企業にとって人材教育は「コスト」なのでしょうか。
それとも「未来への投資」なのでしょうか。
アクトでは若手社員・中堅社員・管理職候補まで階層別研修を実施し、人づくりを経営の中心に据えています。その理由と考え方を実体験を交えてお伝えします。
「教育にはお金がかかる。」
これは事実です。
研修費用も必要です。
研修へ参加している間は、現場で働く時間も減ります。
交通費や宿泊費が必要になることもあります。
短期的に考えれば、教育は利益を生まない活動に見えるかもしれません。
しかし、私は経営者として全く違う考えを持っています。
教育はコストではありません。
会社の未来をつくるための投資です。
先日、アクトでは若手社員が埼玉県産業振興公社の「若手社員パワーアップ研修」に参加しました。
研修後に話を聞くと、最も印象に残ったのは「報告・連絡・相談(報連相)」の重要性だったそうです。
社会人として基本と言われる内容ですが、改めて学ぶことで、自分自身の行動を見直すきっかけになったようです。

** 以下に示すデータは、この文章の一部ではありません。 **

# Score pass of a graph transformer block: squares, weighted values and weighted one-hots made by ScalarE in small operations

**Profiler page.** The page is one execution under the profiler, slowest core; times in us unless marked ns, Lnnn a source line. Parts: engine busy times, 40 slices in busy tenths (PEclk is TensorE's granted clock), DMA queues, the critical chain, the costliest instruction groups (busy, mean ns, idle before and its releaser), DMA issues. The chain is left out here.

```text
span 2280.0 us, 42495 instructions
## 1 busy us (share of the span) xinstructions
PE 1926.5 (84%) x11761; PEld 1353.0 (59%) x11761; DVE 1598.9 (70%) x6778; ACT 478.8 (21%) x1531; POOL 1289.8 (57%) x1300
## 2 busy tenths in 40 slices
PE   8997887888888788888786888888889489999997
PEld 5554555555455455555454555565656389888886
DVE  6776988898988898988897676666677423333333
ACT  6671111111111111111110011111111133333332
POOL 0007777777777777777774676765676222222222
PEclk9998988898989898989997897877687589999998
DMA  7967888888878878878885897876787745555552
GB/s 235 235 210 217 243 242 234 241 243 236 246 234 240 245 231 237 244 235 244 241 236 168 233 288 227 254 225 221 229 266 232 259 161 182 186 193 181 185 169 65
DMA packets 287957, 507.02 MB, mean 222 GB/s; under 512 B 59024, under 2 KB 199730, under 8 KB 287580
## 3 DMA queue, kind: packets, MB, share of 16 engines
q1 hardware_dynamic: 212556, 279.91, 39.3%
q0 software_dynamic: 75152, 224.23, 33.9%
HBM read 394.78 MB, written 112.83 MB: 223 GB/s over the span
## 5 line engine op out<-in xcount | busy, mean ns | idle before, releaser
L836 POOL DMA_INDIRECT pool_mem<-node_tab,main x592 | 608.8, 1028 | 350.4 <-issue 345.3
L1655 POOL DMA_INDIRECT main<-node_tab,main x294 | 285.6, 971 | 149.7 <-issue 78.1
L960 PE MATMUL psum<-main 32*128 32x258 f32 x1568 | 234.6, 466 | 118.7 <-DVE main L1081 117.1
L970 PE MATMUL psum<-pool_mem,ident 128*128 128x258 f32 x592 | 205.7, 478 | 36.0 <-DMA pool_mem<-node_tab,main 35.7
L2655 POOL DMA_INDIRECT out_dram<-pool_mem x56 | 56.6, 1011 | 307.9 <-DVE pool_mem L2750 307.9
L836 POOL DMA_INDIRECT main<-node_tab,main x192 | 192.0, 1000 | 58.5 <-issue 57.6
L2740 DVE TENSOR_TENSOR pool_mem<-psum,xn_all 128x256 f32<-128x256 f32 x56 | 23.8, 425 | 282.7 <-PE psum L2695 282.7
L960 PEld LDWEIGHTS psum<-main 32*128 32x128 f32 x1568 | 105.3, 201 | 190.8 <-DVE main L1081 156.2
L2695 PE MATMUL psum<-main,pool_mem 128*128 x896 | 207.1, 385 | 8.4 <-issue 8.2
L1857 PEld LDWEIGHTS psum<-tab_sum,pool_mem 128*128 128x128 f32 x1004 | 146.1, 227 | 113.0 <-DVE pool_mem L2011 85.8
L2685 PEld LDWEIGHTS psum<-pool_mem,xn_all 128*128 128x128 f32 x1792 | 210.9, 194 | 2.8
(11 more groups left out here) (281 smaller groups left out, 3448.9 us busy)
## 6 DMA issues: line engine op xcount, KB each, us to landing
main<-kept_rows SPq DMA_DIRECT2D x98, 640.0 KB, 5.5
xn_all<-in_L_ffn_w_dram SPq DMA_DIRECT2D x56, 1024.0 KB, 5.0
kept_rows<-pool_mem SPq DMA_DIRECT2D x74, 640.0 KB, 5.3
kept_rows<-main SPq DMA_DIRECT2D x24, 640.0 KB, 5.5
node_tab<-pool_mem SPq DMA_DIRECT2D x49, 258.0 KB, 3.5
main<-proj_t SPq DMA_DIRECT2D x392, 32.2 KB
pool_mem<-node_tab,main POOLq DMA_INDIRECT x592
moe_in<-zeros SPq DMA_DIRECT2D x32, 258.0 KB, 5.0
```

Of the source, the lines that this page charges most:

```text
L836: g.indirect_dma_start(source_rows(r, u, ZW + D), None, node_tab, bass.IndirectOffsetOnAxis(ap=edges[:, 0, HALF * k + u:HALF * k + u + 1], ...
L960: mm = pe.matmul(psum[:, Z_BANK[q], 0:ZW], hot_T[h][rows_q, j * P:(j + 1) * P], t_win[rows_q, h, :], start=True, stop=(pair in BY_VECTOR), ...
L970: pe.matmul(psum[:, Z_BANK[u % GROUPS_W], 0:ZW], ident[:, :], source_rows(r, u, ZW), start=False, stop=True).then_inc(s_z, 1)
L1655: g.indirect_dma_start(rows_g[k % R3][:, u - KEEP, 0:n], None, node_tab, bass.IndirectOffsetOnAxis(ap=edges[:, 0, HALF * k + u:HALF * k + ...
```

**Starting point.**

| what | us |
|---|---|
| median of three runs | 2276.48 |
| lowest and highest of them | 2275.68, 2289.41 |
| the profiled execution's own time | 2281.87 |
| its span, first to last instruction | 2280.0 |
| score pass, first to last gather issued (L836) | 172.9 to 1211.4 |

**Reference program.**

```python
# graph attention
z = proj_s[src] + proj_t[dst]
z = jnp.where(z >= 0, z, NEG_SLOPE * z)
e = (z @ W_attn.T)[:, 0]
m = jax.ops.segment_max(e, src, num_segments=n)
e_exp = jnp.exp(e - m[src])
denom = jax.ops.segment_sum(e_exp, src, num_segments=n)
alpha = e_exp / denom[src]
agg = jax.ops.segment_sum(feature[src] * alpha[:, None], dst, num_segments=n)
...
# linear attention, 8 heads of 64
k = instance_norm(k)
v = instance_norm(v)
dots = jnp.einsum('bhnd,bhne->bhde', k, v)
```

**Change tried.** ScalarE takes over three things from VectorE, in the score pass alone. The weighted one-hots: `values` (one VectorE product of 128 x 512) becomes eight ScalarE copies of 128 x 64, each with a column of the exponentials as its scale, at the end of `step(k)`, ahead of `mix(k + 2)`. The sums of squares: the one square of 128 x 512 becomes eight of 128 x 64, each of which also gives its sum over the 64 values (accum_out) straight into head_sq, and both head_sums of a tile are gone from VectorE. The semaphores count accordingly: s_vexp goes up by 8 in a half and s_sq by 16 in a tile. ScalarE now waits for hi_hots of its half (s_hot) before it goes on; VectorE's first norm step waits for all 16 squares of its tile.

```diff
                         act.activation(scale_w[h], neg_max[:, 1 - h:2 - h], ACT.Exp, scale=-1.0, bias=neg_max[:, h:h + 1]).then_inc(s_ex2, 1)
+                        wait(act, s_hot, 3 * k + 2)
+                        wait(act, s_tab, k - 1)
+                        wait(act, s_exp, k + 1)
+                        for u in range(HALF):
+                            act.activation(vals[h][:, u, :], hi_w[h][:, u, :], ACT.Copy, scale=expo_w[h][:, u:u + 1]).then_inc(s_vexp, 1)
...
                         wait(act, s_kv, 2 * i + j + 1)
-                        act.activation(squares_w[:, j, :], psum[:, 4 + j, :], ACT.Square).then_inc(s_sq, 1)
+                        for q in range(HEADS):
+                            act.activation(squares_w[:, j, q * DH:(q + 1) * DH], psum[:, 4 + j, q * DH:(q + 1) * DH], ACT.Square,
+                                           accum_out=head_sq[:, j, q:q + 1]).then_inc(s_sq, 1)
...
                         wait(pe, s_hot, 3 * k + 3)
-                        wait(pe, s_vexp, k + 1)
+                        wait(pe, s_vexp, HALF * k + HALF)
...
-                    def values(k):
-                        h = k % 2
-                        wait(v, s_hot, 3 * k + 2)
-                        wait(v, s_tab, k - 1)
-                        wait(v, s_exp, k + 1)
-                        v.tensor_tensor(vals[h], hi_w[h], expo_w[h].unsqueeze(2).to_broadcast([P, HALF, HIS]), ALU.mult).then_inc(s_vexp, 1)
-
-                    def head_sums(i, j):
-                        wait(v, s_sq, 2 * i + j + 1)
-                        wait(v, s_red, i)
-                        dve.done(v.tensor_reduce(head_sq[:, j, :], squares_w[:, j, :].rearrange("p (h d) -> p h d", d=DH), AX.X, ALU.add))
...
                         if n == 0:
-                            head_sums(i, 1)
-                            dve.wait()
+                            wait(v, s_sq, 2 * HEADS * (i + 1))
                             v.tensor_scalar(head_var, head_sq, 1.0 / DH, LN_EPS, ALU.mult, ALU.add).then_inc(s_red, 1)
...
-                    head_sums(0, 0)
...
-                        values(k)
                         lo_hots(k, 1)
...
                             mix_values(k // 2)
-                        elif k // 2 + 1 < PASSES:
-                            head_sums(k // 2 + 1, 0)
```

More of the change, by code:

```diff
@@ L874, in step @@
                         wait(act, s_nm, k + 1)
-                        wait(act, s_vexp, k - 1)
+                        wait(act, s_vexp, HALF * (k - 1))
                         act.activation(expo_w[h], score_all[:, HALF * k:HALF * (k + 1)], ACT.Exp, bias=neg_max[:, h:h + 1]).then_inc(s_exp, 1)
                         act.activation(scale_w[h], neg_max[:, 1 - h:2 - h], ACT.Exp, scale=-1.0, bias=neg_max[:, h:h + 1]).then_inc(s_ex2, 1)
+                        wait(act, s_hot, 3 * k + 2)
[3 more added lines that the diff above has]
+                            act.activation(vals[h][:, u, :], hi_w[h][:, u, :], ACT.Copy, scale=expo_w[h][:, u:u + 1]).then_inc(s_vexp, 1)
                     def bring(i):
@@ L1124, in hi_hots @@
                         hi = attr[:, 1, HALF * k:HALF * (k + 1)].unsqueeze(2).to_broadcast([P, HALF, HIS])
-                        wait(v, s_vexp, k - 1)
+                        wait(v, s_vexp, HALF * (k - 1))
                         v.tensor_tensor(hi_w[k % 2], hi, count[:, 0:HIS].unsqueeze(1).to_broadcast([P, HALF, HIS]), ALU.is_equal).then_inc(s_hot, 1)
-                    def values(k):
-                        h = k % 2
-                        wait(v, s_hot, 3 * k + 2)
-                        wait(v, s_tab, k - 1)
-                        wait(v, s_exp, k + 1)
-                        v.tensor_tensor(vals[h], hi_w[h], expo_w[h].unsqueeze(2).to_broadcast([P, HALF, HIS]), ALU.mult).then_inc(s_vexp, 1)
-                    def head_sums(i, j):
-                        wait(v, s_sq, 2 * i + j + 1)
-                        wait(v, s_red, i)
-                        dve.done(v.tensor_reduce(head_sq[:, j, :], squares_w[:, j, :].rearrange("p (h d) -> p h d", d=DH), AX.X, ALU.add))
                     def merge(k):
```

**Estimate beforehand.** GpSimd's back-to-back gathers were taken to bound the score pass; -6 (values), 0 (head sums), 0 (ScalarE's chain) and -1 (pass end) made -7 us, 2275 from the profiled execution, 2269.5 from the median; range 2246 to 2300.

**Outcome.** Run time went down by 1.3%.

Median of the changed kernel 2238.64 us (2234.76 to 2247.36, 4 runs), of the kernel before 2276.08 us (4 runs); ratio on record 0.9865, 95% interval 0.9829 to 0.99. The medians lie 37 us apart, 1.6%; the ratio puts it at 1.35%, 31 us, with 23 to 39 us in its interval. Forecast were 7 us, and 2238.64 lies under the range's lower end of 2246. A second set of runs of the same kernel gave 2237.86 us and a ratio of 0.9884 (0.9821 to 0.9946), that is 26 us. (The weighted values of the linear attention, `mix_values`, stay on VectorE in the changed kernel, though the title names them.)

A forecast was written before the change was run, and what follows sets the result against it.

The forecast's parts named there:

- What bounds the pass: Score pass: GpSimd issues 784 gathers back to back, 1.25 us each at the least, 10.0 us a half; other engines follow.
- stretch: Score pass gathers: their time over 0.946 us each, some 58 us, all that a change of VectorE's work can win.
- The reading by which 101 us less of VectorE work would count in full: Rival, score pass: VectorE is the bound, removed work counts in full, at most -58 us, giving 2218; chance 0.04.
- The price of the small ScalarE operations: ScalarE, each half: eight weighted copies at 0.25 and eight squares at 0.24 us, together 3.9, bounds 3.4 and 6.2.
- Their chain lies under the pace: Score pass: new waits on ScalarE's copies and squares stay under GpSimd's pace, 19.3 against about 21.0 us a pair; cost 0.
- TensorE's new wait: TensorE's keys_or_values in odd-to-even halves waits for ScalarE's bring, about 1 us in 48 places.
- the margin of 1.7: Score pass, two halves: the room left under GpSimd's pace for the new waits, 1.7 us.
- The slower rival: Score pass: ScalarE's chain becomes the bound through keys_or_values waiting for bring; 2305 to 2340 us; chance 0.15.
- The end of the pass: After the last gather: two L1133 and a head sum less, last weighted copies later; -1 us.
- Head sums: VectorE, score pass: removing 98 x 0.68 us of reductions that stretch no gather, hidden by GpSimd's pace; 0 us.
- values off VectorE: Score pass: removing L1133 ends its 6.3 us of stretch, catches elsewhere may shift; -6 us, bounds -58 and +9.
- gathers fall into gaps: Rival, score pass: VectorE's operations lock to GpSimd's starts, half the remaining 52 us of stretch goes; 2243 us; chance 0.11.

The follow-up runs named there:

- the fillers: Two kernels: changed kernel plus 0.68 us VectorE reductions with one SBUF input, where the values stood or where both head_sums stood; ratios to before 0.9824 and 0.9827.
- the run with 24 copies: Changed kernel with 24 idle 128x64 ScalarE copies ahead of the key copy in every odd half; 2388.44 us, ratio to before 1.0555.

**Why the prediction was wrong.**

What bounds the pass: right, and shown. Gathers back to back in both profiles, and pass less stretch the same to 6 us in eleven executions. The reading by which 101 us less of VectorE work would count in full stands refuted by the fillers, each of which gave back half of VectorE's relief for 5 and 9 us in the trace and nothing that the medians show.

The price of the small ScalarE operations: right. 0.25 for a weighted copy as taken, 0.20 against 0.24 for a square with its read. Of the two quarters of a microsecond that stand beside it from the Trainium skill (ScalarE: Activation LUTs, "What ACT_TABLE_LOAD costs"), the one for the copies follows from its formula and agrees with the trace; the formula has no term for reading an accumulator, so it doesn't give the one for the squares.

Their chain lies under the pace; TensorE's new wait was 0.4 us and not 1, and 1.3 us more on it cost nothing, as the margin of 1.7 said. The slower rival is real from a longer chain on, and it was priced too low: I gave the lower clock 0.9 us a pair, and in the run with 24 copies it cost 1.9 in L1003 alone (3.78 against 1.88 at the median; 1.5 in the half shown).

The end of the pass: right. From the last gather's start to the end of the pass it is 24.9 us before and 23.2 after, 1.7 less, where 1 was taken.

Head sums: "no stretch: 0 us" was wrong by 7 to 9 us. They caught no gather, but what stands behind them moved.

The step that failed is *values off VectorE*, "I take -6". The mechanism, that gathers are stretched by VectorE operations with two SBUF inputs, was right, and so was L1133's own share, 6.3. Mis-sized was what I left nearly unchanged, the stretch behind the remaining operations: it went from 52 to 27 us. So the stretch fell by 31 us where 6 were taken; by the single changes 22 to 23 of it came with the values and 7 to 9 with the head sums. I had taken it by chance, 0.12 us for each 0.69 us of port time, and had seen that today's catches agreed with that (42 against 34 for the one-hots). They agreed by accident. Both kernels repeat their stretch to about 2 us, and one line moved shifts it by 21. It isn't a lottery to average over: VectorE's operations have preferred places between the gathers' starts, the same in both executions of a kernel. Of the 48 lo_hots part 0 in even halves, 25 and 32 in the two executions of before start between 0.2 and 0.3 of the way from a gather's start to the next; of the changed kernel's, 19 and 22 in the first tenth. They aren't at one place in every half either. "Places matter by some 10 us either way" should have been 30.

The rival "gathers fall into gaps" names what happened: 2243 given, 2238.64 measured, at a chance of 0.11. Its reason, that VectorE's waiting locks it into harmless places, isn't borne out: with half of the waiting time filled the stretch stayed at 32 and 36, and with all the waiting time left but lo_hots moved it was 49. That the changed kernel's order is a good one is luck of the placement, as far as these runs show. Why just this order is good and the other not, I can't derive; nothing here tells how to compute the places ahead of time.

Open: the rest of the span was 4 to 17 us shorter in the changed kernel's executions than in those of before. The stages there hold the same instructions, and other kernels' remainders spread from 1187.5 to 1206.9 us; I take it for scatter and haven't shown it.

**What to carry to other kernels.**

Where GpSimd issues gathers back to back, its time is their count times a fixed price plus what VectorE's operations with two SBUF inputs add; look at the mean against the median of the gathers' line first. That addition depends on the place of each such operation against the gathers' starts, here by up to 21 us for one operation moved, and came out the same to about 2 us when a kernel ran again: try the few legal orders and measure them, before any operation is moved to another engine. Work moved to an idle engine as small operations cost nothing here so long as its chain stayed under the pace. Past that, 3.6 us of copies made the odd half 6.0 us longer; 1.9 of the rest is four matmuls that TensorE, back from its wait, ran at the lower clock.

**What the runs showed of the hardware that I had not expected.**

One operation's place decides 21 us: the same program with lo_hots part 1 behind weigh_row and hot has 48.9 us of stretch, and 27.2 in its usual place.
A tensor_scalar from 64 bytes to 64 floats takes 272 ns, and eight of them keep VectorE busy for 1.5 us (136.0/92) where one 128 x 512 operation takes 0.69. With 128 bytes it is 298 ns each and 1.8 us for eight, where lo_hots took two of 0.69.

私たちは、この研修を単発のイベントとして終わらせるつもりはありません。
来月には、中堅社員を対象とした「パワーアップ研修」を予定しています。
さらに、管理職候補には「管理職前研修」を実施し、年内には「リードマネジメント研修」への参加も計画しています。
なぜここまで教育へ力を入れるのか。
理由はとてもシンプルです。
会社の成長は、人の成長以上にはならないからです。
どれだけ高性能な工具を導入しても、使う人が成長しなければ価値は生まれません。
最新の施工方法を取り入れても、現場で実践できなければ意味がありません。
設備への投資は目に見えます。
しかし、人への投資は数字だけでは測れません。
だからこそ、後回しにされやすいのかもしれません。
それでも私は、人への投資こそ最も大きな成果を生むと信じています。
例えば、若手社員に必要な学びと、中堅社員に必要な学びは違います。
若手社員は、社会人としての基本を身につけることが大切です。
報連相の意味を理解すること。
安全を最優先に考えること。
約束を守ること。
相手の立場で考えること。
これらは、技術以前に欠かせない土台です。
一方で、中堅社員には「自分ができる」だけでは十分ではありません。
後輩へ伝える力。
チーム全体を見る視点。
現場全体の流れを考える力。
役割が変われば、求められる能力も変わります。
さらに管理職候補になると、求められるものは大きく変わります。
成果を出す人ではなく、成果を出せる組織をつくる人。
それが管理職です。
自分一人が優秀でも、組織は成長しません。
メンバーが安心して挑戦できる環境を整え、一人ひとりの力を引き出すことが、管理職の本当の役割です。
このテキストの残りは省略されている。